Loss of Wages is defined as income lost from the date of the event continuing through the date that you return to work. It is compensation for missed paychecks while rehabilitating from injuries. Lost wages refers to the present condition, what is currently happening to you after your car accident in Arizona. It has nothing to do with not being able to work or earning less money while you are recovering from your injuries.
You can prove loss of wages through shorter work hours, vacation or sick time taken, or a letter from your employer stating you were put on light duty.
Loss of Earning Capacity is a form of damage distinct from the more commonly known loss of wages. It counts income losses to the end of one’s work-life expectancy. It arises when your car accident in Arizona creates an ongoing, long-term, or permanent disability that restricts the amount or type of work you can perform.
Often, it may also affect your ability to find work and reduce your work-life expectancy. For example, if one suffers a spinal injury or has a surgical repair procedure that limits future mobility (such as a shoulder injury), he or she may be entitled to a loss of working capacity claim.
How to Establish Your Loss of Earning Capacity Claim
First, understand your damages. General damages are costs sustained by a plaintiff. These cannot be calculated to a specific dollar amount. Examples are pain and suffering while going through treatment, changes in your home life, and changes in your duties at work.
Special damages, on the other hand, can be calculated to the cent. Examples include medical bills, time taken off work, and prescription costs. Experts in vocational economics can figure the dollar amount of loss of wages as well as your loss of earning capacity.
You can have both a lost wages claim and a loss of earning capacity claim.
The Arizona Supreme Court has found that impairment of earning capacity is an item of general damage. This ruling allows recovery for the loss of future earning capacity.
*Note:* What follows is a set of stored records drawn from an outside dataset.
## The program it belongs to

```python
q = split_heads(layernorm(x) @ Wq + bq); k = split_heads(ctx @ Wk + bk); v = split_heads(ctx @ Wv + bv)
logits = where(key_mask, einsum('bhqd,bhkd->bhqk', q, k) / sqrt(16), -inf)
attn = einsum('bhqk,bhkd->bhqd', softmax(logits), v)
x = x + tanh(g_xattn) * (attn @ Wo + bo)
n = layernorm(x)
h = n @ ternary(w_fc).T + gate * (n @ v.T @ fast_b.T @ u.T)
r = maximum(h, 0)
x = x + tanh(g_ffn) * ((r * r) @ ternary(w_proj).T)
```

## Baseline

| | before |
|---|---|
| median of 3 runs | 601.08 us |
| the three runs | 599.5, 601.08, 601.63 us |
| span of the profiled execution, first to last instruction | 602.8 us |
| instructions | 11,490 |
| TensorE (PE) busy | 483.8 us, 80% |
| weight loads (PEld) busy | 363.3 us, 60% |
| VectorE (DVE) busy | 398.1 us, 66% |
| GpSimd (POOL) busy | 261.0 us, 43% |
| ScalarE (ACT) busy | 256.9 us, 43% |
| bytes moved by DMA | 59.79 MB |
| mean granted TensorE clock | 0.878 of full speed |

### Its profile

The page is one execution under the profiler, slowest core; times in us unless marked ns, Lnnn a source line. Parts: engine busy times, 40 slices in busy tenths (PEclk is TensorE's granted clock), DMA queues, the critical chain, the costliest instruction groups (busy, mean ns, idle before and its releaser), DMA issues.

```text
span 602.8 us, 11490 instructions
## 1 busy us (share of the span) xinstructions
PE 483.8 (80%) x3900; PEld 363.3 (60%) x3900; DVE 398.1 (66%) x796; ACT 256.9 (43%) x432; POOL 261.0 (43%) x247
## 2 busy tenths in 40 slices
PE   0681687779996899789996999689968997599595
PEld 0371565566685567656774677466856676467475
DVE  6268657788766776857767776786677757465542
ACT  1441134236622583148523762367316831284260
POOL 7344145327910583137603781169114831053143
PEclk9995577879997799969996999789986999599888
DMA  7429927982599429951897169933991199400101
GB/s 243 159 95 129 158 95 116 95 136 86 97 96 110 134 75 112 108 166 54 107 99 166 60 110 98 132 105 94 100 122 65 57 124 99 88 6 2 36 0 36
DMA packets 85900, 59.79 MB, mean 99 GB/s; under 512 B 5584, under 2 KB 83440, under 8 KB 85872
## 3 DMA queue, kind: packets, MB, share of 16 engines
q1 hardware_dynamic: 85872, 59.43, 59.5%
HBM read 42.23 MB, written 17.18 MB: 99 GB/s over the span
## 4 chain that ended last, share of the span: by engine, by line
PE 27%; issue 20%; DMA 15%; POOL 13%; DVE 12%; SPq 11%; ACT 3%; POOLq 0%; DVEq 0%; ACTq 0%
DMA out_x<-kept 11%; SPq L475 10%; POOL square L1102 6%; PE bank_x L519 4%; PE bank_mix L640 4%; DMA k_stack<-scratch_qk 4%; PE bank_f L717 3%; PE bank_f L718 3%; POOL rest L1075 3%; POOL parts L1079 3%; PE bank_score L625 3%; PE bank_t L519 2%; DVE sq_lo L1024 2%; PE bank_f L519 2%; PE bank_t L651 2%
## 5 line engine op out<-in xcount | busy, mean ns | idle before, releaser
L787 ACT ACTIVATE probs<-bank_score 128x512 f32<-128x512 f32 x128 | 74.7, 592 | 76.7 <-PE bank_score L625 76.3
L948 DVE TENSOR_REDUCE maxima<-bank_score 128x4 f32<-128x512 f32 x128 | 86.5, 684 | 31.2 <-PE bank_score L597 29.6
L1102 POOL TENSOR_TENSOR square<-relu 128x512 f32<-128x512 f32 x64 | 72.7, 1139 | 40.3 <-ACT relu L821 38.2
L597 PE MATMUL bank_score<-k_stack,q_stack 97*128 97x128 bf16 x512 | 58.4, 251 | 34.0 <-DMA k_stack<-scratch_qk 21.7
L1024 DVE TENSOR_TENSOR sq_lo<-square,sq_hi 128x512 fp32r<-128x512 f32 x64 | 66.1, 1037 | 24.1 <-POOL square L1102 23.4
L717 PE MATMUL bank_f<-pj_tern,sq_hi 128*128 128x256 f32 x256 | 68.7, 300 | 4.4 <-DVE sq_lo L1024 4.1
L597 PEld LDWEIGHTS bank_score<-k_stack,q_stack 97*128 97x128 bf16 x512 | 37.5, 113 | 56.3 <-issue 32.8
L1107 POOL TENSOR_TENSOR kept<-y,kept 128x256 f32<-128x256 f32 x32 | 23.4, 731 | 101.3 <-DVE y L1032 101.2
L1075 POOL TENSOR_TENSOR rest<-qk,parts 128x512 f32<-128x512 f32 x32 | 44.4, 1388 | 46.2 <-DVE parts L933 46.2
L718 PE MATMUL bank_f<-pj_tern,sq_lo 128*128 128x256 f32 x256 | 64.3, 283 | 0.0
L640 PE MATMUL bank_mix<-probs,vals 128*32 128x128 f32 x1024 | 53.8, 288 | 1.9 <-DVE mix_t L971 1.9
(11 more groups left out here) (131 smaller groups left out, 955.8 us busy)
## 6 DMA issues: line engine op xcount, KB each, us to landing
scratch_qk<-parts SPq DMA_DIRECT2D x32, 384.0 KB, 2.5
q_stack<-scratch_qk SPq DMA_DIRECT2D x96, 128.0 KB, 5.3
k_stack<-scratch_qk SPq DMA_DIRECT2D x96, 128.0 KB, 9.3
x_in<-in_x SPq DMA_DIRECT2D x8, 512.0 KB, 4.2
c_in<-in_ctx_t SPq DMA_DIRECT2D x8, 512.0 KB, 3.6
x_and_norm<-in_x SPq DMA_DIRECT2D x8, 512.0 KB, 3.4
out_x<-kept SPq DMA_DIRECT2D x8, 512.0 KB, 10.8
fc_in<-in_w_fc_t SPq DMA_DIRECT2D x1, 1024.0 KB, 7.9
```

The determination of earning capacity is based on factors such as the plaintiff’s age, life expectancy, health, habits, occupation, talents, skills, experience, training, and industry. Meanwhile, loss of wages is considered special damage.
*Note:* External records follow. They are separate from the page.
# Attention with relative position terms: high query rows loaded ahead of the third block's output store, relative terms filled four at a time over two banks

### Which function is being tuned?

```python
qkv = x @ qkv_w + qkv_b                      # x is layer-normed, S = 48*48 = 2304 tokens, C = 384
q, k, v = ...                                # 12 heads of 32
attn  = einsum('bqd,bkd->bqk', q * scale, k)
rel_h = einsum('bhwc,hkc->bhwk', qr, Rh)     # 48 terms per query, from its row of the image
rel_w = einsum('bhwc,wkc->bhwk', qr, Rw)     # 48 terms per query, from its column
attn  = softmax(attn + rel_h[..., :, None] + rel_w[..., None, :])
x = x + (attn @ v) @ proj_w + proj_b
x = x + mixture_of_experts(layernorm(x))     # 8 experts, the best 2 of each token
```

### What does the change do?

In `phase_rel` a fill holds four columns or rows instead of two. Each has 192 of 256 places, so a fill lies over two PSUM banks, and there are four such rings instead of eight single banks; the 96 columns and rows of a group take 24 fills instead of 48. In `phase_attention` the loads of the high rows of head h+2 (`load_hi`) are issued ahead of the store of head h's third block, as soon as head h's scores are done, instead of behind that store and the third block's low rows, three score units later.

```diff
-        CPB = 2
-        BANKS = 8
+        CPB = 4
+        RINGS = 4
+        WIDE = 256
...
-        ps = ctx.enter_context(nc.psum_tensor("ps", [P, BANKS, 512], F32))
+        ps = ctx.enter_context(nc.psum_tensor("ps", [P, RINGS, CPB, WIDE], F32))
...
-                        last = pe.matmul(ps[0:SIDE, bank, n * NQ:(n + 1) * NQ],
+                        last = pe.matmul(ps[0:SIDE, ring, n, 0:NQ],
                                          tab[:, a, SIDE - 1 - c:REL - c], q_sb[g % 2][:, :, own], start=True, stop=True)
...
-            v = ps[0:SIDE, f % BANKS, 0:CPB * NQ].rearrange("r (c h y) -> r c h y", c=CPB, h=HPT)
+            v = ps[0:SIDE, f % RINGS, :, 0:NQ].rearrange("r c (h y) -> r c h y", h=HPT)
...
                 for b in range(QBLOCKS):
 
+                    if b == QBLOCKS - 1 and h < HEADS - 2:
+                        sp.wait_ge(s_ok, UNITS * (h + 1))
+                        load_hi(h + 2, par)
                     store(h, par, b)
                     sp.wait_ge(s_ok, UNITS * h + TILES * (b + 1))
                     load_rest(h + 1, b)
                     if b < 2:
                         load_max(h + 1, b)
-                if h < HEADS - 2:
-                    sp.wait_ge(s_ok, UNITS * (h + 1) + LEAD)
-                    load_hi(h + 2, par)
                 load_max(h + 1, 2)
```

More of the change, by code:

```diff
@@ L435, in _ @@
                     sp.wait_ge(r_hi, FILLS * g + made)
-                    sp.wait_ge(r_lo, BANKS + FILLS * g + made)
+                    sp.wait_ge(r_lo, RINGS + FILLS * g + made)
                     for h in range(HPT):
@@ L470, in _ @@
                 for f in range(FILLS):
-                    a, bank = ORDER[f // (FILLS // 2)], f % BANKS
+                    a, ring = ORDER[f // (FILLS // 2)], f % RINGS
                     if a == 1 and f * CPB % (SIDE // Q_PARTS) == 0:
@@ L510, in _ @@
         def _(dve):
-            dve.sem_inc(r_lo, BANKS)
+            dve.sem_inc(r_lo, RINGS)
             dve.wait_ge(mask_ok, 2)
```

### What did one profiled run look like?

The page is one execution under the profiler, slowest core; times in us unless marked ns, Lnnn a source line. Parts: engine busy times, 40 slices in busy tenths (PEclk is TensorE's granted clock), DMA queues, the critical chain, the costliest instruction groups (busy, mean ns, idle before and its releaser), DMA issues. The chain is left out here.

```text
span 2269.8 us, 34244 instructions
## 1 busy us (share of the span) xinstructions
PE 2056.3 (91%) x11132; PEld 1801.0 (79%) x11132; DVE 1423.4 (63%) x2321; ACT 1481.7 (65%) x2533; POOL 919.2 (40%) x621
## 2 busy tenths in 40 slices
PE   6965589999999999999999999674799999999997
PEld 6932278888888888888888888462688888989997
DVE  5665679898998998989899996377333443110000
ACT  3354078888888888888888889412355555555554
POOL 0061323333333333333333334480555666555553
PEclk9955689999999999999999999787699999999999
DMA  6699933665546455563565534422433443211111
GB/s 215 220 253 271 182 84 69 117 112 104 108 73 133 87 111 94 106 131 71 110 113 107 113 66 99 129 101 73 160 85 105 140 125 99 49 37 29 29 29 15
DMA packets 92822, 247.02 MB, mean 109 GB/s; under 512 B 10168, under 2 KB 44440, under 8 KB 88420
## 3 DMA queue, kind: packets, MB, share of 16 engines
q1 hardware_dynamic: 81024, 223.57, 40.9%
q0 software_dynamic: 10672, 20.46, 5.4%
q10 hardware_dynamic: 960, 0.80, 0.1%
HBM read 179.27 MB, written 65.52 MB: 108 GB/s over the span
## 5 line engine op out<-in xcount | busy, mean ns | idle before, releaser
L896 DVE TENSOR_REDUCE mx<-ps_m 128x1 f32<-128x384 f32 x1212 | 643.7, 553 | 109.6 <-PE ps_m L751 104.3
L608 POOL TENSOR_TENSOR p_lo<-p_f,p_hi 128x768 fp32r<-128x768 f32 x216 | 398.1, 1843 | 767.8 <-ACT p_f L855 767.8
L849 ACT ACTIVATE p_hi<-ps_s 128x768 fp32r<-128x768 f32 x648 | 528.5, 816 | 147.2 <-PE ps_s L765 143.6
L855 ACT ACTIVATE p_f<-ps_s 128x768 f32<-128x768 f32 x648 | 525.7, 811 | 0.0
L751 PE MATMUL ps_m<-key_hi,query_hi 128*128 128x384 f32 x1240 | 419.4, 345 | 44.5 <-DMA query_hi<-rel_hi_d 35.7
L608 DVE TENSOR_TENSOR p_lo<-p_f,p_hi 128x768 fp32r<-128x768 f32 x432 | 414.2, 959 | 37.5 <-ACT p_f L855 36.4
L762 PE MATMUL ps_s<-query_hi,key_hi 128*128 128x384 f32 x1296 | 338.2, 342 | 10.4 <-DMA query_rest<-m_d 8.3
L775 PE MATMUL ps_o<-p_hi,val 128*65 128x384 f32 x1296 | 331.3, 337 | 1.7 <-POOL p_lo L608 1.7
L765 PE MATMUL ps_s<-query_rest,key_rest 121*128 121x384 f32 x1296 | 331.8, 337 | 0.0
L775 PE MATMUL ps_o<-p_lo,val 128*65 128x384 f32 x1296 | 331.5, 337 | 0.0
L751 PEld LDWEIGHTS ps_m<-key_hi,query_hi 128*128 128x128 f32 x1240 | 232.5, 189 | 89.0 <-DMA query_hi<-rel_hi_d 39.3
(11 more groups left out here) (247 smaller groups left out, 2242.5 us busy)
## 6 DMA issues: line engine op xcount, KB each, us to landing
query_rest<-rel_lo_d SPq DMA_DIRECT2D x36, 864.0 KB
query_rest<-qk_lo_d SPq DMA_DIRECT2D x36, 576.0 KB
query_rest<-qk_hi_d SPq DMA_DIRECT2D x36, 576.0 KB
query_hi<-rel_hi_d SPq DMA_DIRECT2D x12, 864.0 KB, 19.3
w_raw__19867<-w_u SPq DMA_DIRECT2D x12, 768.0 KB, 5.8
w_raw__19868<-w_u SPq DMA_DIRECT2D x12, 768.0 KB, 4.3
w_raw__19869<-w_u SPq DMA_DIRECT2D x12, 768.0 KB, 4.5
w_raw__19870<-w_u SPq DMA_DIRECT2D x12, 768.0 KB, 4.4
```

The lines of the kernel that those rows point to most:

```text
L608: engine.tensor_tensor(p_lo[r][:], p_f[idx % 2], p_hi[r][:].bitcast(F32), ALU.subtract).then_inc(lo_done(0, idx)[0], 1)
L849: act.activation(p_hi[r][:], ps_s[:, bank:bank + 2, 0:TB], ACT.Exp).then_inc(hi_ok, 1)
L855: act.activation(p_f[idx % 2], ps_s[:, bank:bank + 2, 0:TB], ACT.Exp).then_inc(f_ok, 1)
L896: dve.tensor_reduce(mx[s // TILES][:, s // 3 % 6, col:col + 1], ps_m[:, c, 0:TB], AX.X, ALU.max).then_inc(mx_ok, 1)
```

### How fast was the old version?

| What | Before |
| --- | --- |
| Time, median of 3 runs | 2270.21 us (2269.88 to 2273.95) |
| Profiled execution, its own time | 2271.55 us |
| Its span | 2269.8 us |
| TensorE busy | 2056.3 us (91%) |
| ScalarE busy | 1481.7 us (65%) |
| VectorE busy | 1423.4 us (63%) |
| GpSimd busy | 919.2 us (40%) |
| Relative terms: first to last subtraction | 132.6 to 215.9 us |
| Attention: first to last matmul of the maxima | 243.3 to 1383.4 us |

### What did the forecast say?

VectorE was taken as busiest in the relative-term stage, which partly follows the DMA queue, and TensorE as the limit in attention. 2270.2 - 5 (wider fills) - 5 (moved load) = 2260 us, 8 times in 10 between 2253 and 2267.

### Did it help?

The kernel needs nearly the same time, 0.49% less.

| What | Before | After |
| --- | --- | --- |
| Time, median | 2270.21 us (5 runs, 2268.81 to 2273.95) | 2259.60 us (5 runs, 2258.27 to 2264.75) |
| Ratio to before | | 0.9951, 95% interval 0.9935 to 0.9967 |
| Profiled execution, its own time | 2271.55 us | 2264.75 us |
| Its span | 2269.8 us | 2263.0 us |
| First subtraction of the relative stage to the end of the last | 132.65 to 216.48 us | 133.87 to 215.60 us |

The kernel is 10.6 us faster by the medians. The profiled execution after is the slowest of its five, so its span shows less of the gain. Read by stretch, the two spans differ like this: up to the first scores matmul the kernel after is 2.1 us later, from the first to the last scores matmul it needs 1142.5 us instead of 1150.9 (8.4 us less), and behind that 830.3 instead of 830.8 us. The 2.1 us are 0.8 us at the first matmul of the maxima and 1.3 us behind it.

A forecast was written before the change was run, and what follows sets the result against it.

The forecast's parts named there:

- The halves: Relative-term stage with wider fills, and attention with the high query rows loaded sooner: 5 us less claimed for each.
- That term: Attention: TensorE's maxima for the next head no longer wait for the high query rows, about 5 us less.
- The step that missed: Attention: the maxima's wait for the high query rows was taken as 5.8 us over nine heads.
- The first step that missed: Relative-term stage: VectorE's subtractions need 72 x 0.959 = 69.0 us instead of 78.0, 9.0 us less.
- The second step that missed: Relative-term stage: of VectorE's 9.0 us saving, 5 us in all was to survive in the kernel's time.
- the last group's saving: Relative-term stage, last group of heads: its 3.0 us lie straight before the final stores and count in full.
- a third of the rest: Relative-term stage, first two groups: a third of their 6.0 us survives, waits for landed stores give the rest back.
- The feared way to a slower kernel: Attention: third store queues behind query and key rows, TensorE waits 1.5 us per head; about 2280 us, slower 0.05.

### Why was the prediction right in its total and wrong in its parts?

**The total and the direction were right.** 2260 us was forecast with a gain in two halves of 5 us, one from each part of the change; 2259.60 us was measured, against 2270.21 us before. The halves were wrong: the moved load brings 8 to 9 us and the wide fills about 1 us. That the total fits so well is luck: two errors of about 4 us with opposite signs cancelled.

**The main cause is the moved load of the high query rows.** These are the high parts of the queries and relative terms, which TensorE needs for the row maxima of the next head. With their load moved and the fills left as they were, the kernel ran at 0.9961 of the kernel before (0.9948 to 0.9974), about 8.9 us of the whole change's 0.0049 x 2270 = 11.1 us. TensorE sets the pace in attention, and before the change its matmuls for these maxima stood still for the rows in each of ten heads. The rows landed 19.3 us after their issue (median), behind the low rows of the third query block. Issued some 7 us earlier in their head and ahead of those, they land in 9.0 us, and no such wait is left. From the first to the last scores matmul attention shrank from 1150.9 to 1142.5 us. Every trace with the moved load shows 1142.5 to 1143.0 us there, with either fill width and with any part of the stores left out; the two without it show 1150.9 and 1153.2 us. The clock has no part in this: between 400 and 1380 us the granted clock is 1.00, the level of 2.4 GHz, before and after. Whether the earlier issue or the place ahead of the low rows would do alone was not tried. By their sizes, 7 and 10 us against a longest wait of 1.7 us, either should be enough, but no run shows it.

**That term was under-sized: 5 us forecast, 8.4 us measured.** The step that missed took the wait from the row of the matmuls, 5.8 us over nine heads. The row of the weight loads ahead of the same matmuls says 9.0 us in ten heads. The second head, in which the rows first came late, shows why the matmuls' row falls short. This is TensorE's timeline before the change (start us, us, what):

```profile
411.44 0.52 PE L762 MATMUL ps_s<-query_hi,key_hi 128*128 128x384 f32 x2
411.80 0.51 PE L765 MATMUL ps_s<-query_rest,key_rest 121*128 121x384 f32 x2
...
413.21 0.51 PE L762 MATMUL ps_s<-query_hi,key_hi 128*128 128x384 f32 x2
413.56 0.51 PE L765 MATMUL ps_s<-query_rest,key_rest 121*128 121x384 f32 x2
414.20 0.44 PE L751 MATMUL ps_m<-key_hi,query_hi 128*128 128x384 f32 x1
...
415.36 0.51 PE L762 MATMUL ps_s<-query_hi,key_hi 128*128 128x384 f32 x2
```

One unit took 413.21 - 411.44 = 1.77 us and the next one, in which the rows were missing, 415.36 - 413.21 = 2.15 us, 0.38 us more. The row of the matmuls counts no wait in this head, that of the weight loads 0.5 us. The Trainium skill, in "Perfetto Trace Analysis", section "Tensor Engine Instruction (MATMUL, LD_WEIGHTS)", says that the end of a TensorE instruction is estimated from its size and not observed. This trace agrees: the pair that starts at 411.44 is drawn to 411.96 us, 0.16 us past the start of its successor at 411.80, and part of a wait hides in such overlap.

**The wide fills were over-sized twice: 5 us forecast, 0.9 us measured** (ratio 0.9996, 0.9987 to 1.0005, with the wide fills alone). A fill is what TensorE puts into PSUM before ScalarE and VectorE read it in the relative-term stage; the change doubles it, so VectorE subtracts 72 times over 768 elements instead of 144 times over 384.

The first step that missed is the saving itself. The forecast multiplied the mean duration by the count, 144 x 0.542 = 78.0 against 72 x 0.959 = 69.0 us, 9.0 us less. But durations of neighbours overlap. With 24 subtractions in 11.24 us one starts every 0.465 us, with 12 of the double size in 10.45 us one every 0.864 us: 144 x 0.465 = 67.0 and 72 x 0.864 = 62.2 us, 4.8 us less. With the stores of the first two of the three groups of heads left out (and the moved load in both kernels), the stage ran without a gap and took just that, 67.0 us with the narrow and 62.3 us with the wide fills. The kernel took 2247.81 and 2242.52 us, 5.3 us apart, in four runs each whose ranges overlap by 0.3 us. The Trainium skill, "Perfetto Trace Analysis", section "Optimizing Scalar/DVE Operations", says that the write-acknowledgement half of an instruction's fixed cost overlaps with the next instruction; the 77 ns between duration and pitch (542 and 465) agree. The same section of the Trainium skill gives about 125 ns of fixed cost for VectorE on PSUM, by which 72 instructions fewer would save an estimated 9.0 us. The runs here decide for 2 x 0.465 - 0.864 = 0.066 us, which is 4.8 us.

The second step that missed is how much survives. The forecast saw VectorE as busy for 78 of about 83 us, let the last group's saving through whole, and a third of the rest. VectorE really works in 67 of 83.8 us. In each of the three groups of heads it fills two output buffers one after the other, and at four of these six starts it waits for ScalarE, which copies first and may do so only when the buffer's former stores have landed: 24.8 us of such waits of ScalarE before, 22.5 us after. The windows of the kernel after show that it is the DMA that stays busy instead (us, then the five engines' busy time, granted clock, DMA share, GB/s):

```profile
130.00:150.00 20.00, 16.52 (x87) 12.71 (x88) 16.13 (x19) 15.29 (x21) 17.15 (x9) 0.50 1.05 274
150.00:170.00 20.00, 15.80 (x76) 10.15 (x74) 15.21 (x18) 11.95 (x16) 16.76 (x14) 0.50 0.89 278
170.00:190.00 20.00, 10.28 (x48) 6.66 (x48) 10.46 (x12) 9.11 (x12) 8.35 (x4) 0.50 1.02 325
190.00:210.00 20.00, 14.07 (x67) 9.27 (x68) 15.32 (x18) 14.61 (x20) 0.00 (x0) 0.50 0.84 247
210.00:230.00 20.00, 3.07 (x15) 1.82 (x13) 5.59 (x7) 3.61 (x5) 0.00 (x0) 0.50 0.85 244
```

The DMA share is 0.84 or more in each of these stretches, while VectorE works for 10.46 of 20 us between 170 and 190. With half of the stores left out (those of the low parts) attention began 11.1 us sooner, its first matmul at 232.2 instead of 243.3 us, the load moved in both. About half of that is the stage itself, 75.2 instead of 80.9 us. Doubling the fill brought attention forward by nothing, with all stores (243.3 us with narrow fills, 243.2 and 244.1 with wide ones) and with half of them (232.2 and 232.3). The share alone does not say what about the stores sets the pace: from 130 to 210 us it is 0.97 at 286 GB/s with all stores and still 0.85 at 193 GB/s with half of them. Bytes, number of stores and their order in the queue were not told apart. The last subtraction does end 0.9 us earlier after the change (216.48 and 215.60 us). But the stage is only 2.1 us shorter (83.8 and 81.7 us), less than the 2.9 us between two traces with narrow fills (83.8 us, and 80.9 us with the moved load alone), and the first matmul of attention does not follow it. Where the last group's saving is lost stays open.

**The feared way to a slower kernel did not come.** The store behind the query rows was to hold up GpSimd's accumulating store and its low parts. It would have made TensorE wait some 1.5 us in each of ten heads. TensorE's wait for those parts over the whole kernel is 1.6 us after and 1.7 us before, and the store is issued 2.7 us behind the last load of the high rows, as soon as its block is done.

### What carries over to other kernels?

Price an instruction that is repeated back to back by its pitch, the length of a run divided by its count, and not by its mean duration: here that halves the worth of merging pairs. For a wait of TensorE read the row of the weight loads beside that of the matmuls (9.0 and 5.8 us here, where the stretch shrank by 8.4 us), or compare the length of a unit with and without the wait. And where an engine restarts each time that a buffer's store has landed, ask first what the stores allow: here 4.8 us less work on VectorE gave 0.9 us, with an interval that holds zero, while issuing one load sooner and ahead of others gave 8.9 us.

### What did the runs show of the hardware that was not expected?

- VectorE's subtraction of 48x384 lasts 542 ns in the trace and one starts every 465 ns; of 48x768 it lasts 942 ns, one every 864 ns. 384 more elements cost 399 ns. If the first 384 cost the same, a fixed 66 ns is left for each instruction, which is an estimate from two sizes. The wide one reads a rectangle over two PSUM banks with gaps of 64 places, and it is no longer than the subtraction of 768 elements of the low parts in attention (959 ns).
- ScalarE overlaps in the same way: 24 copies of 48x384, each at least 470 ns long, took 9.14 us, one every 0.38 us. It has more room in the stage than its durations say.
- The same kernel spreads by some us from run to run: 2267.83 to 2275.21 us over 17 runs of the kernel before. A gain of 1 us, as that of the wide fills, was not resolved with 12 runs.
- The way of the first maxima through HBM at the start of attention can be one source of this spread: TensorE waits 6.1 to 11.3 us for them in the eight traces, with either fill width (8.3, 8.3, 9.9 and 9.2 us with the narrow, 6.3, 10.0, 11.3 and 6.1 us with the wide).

You can show your present lost wages using pay stubs and evaluate whether you may suffer the same issue in the future. Much of this depends on whether your injury is long-term or permanent.
An occupational disability is a long-term or permanent injury that has a deleterious effect on your ability to find and perform work. Your occupational disabilities might be mental or physical (or both). They can even be fairly minor but have a severe impact on your future work prospects. Your loss of wages claim will be your starting point.
Because loss of working capacity is a measurement of future earnings minus losses for future work prospects, even minor injuries can result in significant losses that the court should remedy.
On average in the United States, people suffering from an occupational disability earn less than their peers, controlling for other factors. Their work-life expectancy, or the measurement of years spent working and expected lifetime earnings, is typically less than their non-disabled counterparts.
In court, the determination of loss of working capacity revolves around economic and vocational experts from both the plaintiff and the defendant. The experts will, using economic and vocational statistics, determine what you would have reasonably earned throughout your life. They also determine what your likely earnings are—now that you are disabled—even if your disability is temporary. The jury will be asked to award you the difference between those two figures.
How to Use an Expert to Establish Lost Wages vs Loss of Earning Capacity
Here is where you need to hire an expert. You need an economist with a vocational background to provide an opinion on your future earnings.
Economists
Economists use your pre-injury job history to project future earnings. An economic expert will use the same calculations that would be used in a permanent disability or wrongful death case. Proof of wages and documentation regarding bonuses, promotions, and wages are used to protect the plaintiff’s future earning capacity had the injury not occurred.
The younger you are and the fewer jobs you’ve held, the more difficult it is to protect your future earnings. This is also because lost earning capacity damages must take into account the potential for changing careers.
In and of itself, an economic report cannot establish a diminished working capacity. It must be backed up by the underlying medical issues affecting your ability to work. You need to have documentation showing what you could do before the car accident in Arizona that you can no longer do. Put another way, you will also need a medical expert.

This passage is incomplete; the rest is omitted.